For C-PTSD there are also specific psychological frameworks that some survivors have found useful, such as reparenting. Reparenting is a technique that some therapists use with people who grew up with dysfunctional or abusive parents who did not meet the needs of their child for love, respect, and protection. Reparenting is the process during which the therapist initially assumes the role of the ‘parent’, as it were, in affirming the child’s needs that were not originally met, and eventually hands over this over to the survivor to ‘self-parent’ their inner child. It’s a process of recognising how the inner child of a survivor may still be hurt, and allowing them the space to meet their own needs.

So there we have some psychological therapies which many survivors have found useful: CBT, exposure therapy, EMDR, and reparenting. 

Another kind of treatment some survivors have found useful for PTSD is Medication. Although there are no medications that have been specifically designed to treat PTSD, there are a variety of well-established medications used to treat other conditions such as depression and anxiety that can be helpful in managing PTSD symptoms - if that is something you’d like to discuss with a doctor. 

Before we close, let’s discuss just a few more complementary tips for PTSD that are important to uphold, which can lessen the panic that comes with flashbacks, prevent triggers, or get into that state of relaxation. 

  • Yin yoga or trauma-sensitive yoga, which focuses on more gentle movements and less hands-on adjustment.
  • Acupuncture for muscle relaxation and stress: it has been research-backed and approved by the US Department of Veterans Affairs as an effective complementary treatment.
  • Journalling

General tips:

  • Get enough sleep - 8 hours of sleep per night - because sleep is the time of the day that our cells heal, our memories settle, and we relax
  • Muscle relaxation: unclench your jaw, take the tongue on the roof of the mouth, relax your shoulders, and breathe
  • And, most importantly, don't isolate yourself. Seek out a community! You are learning these tools for yourself, but you don’t have to do it all alone.
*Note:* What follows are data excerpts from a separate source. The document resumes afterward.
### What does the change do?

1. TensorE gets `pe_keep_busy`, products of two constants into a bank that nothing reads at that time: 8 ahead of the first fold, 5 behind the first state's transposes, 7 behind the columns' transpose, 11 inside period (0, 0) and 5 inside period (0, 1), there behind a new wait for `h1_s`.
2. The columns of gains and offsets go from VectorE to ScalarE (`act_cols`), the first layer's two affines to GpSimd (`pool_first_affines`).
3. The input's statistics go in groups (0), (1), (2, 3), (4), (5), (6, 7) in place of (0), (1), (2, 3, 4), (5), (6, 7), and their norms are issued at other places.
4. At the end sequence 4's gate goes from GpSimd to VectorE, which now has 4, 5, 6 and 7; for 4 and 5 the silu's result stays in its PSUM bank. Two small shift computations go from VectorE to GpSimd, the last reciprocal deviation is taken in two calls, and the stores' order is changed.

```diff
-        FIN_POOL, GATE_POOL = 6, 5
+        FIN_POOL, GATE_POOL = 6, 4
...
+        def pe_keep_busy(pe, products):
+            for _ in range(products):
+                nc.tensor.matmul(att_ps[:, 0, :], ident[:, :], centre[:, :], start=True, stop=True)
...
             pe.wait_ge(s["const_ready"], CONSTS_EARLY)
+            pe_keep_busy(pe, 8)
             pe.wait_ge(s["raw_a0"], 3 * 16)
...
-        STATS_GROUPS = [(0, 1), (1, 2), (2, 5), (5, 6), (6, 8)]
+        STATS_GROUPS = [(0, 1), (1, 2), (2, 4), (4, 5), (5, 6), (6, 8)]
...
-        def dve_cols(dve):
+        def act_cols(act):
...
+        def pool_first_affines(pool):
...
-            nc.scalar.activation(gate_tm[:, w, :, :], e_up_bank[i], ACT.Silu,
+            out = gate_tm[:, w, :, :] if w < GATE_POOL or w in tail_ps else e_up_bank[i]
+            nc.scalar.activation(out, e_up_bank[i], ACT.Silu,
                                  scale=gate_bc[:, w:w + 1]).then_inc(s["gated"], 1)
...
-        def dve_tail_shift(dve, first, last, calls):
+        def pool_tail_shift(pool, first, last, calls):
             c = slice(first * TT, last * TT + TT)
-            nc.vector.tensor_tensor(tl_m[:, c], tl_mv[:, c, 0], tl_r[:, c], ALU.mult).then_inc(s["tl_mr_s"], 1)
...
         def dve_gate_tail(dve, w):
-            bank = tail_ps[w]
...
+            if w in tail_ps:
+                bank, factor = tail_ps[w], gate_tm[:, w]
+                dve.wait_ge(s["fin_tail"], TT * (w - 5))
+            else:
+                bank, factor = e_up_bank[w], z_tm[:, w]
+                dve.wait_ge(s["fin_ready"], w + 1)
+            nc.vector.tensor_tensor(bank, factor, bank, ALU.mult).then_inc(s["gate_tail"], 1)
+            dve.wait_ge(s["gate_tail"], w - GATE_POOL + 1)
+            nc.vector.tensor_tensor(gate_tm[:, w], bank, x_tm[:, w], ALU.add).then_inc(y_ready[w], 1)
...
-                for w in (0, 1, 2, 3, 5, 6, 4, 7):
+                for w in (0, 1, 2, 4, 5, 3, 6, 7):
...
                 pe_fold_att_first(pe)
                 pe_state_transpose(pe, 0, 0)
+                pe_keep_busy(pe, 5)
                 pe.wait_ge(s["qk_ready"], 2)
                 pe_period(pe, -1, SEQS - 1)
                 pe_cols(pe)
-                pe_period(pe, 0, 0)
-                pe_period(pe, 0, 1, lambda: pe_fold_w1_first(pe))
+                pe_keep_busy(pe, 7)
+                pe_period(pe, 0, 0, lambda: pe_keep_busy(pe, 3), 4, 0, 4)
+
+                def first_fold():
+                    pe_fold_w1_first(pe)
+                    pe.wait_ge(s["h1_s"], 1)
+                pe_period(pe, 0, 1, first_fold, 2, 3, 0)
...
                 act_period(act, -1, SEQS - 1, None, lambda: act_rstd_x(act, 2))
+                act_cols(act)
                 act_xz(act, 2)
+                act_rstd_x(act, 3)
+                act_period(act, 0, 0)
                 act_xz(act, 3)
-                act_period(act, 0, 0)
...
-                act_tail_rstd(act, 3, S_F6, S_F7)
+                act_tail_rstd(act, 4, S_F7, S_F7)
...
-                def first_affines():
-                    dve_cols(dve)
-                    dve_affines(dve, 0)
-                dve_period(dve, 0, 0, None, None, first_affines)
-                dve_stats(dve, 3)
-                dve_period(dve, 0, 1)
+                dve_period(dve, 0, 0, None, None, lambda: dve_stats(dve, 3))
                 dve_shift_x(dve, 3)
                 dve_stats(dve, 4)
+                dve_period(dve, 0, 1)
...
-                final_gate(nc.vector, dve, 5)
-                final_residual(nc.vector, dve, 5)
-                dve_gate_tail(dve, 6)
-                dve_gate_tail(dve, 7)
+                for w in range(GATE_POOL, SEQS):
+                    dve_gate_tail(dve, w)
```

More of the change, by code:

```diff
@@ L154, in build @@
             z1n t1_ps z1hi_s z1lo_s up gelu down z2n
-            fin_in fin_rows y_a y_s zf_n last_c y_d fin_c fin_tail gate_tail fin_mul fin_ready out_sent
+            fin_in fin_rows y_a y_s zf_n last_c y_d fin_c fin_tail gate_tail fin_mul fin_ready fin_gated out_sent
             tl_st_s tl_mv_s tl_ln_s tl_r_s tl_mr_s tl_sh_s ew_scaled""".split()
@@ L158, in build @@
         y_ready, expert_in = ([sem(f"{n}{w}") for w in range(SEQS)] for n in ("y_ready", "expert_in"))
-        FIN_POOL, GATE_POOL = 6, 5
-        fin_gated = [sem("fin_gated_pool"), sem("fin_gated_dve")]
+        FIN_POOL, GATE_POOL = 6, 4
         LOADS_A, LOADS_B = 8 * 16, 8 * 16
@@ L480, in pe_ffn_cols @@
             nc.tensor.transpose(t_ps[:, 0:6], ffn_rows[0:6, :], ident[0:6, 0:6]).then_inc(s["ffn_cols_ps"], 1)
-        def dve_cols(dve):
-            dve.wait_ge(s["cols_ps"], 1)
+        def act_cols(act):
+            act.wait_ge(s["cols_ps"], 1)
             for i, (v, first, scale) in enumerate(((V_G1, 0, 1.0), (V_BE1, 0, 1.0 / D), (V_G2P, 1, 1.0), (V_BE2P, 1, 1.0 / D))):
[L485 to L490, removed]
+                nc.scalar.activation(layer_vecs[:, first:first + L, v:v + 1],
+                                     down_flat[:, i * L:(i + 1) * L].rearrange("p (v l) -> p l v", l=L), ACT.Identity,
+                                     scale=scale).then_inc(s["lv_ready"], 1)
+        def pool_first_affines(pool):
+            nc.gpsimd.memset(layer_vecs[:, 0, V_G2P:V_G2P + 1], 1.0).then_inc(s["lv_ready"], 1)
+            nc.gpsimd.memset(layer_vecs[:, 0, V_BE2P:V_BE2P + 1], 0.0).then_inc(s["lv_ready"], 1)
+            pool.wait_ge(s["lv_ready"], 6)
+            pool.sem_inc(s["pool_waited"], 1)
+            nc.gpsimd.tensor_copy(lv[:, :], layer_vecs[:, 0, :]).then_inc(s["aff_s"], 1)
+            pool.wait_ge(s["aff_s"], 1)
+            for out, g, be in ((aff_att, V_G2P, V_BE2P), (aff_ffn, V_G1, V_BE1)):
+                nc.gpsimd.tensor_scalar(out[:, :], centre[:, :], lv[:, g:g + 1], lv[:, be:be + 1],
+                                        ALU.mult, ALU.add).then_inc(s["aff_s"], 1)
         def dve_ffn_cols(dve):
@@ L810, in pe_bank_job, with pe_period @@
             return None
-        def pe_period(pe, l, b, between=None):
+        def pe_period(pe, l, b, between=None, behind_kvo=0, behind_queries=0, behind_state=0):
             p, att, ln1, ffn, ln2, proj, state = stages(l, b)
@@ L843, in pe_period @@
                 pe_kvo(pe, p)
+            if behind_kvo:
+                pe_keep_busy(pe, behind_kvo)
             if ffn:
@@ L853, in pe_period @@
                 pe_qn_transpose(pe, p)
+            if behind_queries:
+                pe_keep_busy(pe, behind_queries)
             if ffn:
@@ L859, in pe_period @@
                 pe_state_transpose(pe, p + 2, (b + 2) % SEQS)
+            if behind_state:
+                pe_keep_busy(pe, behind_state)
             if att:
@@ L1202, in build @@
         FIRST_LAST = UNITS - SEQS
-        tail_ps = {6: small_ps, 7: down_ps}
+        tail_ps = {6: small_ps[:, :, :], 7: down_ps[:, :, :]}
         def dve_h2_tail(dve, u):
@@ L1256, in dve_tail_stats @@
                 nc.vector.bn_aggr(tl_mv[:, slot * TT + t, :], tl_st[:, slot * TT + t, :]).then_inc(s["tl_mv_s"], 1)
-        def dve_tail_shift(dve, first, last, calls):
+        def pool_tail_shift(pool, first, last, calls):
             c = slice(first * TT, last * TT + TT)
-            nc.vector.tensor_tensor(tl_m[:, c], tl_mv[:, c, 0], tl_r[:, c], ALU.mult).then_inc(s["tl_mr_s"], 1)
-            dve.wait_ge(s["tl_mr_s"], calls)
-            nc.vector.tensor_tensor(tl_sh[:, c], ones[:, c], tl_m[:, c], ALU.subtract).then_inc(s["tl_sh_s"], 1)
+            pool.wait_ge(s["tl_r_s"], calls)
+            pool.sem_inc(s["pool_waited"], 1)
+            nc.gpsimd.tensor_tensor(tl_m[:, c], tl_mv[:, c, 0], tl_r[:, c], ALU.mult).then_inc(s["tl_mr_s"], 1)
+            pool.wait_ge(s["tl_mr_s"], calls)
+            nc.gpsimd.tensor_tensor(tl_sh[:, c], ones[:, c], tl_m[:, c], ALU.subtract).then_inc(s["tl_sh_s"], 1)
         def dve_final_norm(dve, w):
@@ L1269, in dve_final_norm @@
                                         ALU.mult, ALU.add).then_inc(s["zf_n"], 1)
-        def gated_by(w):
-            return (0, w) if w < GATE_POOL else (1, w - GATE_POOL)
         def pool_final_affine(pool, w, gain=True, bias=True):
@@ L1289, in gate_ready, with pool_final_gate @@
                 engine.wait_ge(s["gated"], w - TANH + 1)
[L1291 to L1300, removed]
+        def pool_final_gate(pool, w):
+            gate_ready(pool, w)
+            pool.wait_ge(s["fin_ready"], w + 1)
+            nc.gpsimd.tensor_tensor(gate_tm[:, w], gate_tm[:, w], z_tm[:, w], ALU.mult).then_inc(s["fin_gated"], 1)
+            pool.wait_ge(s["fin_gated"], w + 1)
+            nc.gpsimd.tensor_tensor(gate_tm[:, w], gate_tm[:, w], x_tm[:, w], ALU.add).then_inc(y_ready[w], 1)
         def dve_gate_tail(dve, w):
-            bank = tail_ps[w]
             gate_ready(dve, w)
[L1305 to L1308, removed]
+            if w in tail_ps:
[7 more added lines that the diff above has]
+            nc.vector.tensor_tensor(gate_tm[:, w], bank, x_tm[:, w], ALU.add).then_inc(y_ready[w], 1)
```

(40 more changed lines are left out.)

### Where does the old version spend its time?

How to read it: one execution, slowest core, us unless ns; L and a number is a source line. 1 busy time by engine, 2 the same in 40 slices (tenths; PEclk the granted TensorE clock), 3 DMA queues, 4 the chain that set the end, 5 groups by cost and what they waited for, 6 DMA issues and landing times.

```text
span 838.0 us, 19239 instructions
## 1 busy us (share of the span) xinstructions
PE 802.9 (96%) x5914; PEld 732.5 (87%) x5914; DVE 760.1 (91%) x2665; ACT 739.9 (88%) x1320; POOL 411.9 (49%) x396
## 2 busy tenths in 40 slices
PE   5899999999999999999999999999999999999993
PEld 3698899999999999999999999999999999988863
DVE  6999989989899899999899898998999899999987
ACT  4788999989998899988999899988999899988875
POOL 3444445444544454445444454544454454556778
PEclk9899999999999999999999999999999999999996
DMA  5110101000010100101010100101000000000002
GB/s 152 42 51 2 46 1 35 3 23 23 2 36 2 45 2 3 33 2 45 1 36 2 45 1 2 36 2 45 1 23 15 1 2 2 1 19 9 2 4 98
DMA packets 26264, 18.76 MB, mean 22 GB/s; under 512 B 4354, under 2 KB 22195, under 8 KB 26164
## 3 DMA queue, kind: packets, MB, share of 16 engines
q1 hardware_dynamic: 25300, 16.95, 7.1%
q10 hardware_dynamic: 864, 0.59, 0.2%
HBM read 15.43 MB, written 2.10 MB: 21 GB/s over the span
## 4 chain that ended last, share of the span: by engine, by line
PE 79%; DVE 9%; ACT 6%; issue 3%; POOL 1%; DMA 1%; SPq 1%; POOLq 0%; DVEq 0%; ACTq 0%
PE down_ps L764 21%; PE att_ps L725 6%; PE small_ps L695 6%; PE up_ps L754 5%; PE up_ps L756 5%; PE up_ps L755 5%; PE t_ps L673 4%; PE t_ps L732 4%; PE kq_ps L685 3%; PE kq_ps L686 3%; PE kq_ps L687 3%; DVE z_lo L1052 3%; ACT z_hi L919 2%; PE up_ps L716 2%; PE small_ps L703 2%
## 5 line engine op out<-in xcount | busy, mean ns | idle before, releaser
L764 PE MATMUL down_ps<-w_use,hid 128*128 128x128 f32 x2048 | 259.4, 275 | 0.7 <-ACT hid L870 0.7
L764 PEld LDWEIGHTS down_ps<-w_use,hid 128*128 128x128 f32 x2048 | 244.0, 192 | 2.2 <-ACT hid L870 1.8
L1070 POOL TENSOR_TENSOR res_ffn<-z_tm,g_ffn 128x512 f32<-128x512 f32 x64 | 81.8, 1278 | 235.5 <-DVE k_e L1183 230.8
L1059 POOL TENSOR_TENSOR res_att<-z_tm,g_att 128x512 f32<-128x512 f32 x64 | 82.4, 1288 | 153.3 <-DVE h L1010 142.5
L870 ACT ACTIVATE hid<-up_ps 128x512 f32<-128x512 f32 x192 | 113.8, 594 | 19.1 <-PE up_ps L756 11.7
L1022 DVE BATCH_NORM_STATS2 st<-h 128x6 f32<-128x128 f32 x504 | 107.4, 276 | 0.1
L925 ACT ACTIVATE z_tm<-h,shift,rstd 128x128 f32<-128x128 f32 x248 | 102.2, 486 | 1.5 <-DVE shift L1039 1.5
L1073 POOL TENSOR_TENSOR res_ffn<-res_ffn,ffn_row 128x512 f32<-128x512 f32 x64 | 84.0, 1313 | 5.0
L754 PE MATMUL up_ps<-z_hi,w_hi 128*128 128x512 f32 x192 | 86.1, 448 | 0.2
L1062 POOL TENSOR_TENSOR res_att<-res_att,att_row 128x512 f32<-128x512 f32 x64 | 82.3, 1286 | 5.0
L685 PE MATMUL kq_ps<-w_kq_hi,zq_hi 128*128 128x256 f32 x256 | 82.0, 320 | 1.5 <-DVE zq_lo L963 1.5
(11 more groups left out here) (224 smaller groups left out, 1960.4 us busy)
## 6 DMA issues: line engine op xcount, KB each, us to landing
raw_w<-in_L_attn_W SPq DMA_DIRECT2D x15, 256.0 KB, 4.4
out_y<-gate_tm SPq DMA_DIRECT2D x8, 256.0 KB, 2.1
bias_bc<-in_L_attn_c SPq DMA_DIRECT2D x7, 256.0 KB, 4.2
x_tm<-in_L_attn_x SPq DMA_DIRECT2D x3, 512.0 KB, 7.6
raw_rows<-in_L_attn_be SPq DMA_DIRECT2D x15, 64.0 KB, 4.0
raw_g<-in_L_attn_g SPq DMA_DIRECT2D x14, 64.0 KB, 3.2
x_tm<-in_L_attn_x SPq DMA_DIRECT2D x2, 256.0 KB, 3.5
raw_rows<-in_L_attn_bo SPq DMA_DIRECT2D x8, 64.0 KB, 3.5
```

Find friends and family in whom you can confide, ideally people who don't panic or try to "fix” what you tell them. You can also speak to your therapist about PTSD support groups to share your thoughts with others who understand what you are going through: to share tips, validate your experiences, and remind you that you are never in this alone.

The homework for this week is… to develop a ‘staying well’ plan.

As the name implies, a safety plan is something we prepare in advance to keep ourselves safe when confronted with our triggers.
While your grounding techniques and stress management tools will always be there to regulate your nervous system and calm you down when needed, it can be stressful to try new things when we don’t know what might set us off, or else decide which method we’ll use when we’re reliving our trauma.

But, if we decide what to do in advance, there’s no reason for us to feel scared, overwhelmed, or cut off from living. We know exactly what we need to feel safe before it happens. 

This week, write out your favourite grounding exercise or toolkit methods on index cards, a piece of paper, or on your phone. Then, when you are experiencing distress, take out your cards and go through each step. That way you don’t have to remember each method by heart until you’ve gotten enough practice.